- Theatrical release poster
- Directed by: Frank Borzage
- Screenplay by: Samuel Hoffenstein; Elizabeth Reinhardt;
- Produced by: Felix Jackson
- Starring: Deanna Durbin
- Cinematography: Elwood Bredell
- Edited by: Ted J. Kent
- Music by: Hans J. Salter
- Production company: Universal Pictures
- Distributed by: Universal Pictures
- Release date: November 26, 1943;
- Running time: 87 minutes
- Country: United States
- Language: English
- Box office: $1.7 million (US rentals) or $1,750,000

= His Butler's Sister =

1943 film

His Butler's Sister is a 1943 American romantic comedy film directed by Frank Borzage and starring Deanna Durbin. The supporting cast includes Franchot Tone, Pat O'Brien, Akim Tamiroff, Evelyn Ankers and Hans Conried. The film was nominated for an Oscar for Best Sound Recording (Bernard B. Brown).

==Plot==
Ann Carter visits New York City to see her half-brother Martin Murphy and to try to start a music career.
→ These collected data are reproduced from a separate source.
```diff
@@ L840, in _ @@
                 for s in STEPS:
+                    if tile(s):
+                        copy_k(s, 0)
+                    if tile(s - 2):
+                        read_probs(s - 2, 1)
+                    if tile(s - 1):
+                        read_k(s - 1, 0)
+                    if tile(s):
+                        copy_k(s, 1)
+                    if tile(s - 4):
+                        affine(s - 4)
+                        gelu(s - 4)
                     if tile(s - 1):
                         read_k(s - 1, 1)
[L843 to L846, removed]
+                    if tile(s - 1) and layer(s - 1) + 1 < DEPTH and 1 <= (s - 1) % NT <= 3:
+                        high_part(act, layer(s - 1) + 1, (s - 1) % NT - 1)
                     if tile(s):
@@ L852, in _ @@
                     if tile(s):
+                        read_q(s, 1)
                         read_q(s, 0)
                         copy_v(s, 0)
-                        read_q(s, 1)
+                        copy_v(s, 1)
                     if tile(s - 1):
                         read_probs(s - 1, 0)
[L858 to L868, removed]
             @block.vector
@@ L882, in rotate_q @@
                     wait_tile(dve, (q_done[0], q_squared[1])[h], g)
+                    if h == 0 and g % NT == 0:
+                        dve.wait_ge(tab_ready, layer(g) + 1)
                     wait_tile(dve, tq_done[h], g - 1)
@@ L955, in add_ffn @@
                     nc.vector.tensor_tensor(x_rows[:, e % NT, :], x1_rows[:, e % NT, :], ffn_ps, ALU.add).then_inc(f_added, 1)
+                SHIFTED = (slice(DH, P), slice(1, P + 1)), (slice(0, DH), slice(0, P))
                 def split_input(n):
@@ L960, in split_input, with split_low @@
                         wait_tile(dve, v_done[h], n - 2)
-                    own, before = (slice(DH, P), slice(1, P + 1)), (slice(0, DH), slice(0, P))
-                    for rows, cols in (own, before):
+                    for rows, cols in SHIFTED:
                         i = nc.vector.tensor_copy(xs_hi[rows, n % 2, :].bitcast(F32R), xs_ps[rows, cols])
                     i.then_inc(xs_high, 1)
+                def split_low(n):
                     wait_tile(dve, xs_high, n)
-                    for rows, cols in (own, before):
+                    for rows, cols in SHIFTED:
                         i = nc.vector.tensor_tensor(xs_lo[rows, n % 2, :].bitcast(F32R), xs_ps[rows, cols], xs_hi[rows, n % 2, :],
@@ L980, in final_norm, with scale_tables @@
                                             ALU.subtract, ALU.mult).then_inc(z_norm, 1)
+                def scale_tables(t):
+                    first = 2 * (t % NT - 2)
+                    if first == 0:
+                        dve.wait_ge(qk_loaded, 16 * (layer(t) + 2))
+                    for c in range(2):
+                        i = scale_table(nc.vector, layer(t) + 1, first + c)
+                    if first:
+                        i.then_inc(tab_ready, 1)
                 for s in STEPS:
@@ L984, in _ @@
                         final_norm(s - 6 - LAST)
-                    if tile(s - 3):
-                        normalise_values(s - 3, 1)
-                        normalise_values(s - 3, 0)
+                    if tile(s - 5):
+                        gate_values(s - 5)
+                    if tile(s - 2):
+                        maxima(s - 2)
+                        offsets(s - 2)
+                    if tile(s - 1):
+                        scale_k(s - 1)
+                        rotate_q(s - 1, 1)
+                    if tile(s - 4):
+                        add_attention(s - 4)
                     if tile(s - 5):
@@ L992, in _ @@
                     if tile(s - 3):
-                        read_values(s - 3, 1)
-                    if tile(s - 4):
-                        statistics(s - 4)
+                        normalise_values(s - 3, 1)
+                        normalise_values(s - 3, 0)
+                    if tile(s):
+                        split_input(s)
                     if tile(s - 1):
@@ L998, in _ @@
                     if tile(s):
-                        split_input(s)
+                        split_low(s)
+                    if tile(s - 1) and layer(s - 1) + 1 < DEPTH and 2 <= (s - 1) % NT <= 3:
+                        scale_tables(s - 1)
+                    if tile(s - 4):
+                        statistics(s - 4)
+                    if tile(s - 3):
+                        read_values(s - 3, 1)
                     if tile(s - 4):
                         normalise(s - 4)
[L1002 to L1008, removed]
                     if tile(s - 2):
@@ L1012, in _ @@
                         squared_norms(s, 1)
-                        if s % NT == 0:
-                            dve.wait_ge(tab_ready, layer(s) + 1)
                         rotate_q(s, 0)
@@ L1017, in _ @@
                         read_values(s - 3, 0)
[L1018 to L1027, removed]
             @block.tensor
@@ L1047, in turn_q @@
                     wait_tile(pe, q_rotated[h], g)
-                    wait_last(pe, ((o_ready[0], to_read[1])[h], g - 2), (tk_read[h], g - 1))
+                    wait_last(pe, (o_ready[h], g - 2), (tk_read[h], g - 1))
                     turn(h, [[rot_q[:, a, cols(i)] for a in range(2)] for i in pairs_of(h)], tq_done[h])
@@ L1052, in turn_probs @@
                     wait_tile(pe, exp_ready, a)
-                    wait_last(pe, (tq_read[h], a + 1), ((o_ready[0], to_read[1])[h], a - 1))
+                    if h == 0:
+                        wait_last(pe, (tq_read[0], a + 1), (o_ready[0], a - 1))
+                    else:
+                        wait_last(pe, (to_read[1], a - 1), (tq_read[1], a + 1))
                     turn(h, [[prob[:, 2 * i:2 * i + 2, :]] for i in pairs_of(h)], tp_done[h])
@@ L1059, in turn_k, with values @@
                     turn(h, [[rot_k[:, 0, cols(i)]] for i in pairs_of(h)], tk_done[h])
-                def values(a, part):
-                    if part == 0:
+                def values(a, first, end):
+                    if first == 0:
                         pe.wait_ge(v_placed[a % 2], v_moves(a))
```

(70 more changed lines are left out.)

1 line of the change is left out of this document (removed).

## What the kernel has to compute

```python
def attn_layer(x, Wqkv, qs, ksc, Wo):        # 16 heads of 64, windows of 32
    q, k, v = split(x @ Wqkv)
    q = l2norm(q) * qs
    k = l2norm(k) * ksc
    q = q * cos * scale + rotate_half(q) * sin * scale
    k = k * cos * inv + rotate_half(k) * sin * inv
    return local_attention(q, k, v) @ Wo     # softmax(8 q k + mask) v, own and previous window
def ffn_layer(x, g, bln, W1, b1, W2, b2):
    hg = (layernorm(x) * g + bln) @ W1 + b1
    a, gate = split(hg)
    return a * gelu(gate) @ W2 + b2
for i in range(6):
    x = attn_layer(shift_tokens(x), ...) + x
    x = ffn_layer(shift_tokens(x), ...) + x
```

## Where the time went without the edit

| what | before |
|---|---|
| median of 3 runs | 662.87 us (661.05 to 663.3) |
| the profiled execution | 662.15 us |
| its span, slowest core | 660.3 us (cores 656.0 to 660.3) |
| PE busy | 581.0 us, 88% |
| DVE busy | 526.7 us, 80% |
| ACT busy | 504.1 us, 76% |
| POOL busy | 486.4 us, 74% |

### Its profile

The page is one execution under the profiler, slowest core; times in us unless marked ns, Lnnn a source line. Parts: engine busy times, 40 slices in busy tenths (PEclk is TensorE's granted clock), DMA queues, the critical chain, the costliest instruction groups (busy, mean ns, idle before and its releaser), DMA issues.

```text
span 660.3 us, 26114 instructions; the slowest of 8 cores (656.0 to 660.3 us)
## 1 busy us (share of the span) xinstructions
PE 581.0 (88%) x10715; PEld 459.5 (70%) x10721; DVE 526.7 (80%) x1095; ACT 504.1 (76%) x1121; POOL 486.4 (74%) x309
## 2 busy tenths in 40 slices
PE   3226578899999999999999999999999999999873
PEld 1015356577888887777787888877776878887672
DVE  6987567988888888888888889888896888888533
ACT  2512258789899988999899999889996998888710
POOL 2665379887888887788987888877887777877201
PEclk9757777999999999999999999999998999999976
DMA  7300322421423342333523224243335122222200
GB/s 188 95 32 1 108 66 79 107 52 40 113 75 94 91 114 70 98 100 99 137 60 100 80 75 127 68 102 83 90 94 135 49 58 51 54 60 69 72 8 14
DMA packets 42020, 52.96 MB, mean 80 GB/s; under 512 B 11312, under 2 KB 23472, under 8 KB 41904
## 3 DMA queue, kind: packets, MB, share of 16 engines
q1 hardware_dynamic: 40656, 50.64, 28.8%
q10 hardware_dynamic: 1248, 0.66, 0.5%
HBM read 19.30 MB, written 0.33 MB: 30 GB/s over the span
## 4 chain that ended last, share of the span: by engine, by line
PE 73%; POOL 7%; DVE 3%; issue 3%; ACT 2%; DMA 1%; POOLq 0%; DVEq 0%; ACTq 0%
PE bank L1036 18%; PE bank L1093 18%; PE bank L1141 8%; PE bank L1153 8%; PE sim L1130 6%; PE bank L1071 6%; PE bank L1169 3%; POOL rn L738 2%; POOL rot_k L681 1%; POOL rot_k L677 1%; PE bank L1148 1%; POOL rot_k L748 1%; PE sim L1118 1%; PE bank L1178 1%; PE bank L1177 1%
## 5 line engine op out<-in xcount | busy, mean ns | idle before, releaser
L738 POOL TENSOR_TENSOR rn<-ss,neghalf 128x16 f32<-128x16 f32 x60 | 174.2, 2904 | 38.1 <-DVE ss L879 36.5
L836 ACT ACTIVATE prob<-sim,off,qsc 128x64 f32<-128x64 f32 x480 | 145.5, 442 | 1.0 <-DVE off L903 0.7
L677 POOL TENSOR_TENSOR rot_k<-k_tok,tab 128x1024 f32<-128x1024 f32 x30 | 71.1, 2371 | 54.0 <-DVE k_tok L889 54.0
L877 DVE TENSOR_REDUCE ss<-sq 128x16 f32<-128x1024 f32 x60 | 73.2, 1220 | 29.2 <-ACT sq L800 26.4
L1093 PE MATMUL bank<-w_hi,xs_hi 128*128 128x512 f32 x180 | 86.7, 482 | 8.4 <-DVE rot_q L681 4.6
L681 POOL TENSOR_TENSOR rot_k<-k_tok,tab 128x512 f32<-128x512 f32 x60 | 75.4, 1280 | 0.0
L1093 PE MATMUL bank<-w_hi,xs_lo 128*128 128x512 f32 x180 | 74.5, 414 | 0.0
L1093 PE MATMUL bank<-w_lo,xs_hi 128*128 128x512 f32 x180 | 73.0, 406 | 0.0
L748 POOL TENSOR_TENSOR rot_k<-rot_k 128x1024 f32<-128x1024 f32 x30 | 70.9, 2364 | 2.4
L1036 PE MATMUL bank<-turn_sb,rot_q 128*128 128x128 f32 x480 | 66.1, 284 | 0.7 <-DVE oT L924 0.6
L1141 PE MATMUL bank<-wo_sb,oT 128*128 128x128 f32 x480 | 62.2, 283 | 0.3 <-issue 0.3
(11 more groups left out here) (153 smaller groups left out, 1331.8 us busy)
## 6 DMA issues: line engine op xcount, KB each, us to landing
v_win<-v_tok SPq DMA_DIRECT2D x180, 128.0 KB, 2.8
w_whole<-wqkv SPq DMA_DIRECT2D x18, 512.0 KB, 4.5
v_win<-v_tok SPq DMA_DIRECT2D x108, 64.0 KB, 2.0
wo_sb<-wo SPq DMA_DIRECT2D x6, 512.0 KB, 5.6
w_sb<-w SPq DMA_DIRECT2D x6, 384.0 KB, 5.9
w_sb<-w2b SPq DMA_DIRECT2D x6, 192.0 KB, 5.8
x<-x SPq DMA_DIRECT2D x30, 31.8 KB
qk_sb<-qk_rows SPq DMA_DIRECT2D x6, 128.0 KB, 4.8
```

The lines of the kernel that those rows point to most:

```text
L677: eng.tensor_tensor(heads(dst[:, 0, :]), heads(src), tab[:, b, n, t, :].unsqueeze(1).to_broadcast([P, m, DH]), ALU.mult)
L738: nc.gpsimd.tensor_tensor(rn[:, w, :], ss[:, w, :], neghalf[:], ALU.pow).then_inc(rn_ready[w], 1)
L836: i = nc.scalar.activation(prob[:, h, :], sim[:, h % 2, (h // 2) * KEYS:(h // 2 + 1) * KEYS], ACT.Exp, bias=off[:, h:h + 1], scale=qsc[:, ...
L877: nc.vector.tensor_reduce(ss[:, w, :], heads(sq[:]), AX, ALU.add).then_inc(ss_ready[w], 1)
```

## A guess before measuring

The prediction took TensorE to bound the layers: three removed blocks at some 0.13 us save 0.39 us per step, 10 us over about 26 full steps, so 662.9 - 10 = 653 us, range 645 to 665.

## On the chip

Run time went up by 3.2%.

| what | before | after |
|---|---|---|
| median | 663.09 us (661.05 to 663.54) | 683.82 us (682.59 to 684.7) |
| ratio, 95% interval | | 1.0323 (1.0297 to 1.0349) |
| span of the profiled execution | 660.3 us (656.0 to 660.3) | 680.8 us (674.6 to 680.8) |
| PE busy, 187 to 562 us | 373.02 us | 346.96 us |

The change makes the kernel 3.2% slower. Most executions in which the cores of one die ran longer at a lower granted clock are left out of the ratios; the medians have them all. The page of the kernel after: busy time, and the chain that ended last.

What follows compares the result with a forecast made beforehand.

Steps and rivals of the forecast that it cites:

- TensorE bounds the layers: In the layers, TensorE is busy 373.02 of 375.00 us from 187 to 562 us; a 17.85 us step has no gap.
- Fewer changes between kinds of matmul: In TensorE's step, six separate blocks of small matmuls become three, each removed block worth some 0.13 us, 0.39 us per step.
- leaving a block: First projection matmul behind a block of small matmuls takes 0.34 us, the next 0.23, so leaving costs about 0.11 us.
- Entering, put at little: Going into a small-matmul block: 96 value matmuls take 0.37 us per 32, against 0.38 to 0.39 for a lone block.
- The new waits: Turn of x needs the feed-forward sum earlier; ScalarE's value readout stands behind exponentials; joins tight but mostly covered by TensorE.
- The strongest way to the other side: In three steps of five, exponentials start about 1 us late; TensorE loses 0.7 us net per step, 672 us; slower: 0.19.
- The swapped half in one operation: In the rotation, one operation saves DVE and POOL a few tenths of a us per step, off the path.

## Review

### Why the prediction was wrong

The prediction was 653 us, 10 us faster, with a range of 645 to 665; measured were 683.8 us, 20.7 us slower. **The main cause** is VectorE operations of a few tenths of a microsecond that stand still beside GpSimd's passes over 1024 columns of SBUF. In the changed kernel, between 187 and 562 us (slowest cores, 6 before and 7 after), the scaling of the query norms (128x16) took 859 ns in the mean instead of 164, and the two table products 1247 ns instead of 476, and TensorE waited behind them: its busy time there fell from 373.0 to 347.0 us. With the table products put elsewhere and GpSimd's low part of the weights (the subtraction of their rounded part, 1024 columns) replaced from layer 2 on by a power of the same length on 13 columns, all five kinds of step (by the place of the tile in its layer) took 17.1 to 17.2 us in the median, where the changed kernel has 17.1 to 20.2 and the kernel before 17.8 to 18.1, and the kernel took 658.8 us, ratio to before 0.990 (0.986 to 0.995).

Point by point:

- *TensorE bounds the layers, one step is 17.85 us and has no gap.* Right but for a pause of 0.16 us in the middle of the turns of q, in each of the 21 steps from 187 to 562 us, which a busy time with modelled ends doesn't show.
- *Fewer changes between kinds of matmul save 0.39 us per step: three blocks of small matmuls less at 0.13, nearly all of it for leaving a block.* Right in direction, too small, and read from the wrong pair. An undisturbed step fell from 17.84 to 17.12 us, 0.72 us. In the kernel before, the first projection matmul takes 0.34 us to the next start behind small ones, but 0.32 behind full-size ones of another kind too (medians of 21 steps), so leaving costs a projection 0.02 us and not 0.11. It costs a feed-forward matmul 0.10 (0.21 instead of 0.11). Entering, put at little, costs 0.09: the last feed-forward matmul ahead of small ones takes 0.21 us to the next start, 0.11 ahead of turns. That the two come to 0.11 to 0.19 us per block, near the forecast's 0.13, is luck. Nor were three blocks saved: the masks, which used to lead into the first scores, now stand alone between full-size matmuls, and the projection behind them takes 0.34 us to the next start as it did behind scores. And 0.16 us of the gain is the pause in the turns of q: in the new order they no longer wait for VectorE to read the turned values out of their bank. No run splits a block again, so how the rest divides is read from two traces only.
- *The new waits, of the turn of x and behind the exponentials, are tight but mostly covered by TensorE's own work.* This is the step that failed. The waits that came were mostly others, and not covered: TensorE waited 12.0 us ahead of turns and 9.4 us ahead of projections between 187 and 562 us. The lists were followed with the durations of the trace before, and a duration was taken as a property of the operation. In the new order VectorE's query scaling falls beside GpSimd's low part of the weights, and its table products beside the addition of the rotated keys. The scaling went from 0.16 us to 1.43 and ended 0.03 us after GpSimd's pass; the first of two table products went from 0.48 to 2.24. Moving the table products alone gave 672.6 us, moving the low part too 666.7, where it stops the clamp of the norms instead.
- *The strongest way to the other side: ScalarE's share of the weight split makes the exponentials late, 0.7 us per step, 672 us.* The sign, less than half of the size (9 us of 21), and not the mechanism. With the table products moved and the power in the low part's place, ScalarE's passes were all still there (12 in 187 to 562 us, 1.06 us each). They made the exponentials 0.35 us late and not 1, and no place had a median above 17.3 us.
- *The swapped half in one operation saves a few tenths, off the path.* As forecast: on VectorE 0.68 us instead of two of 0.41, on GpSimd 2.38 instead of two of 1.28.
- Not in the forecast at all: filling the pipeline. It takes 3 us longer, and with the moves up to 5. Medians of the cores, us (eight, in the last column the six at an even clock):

Martin works as a butler for Broadway producer Charles Gerard, so Ann takes a job working for Charles as a maid.

==Cast==
- Deanna Durbin as Ann Carter
- Franchot Tone as Charles Gerard
- Pat O'Brien as Martin Murphy
- Akim Tamiroff as Popoff
- Alan Mowbray as Buzz Jenkins
- Walter Catlett as Mortimer Kalb
- Elsa Janssen as Severina
- Evelyn Ankers as Elizabeth Campbell
- Frank Jenks as Emmett
- Sig Arno as Moreno
- Hans Conried as Reeves
- Florence Bates as Lady Sloughberry
- Roscoe Karns as Fields
- Russell Hicks as Sanderson
- Andrew Tombes as Brophy
- Stephanie Bachelor as Dot Stanley
- Marion Pierce as Margaret Howard
- Iris Adrian as Sunshine Twin
- Robin Raymond as Sunshine Twin

==Production==
The film was announced in January 1943. In April, Frank Borzage signed to direct and Pat O'Brien to star. In May, Franchot Tone signed to play the male lead. The film was then titled My Girl Godfrey. Durbin enjoyed working with Borzage.

Durbin performs a medley of Russian folk songs including "Yamschtschick", "Kalitka" and "Two Guitars."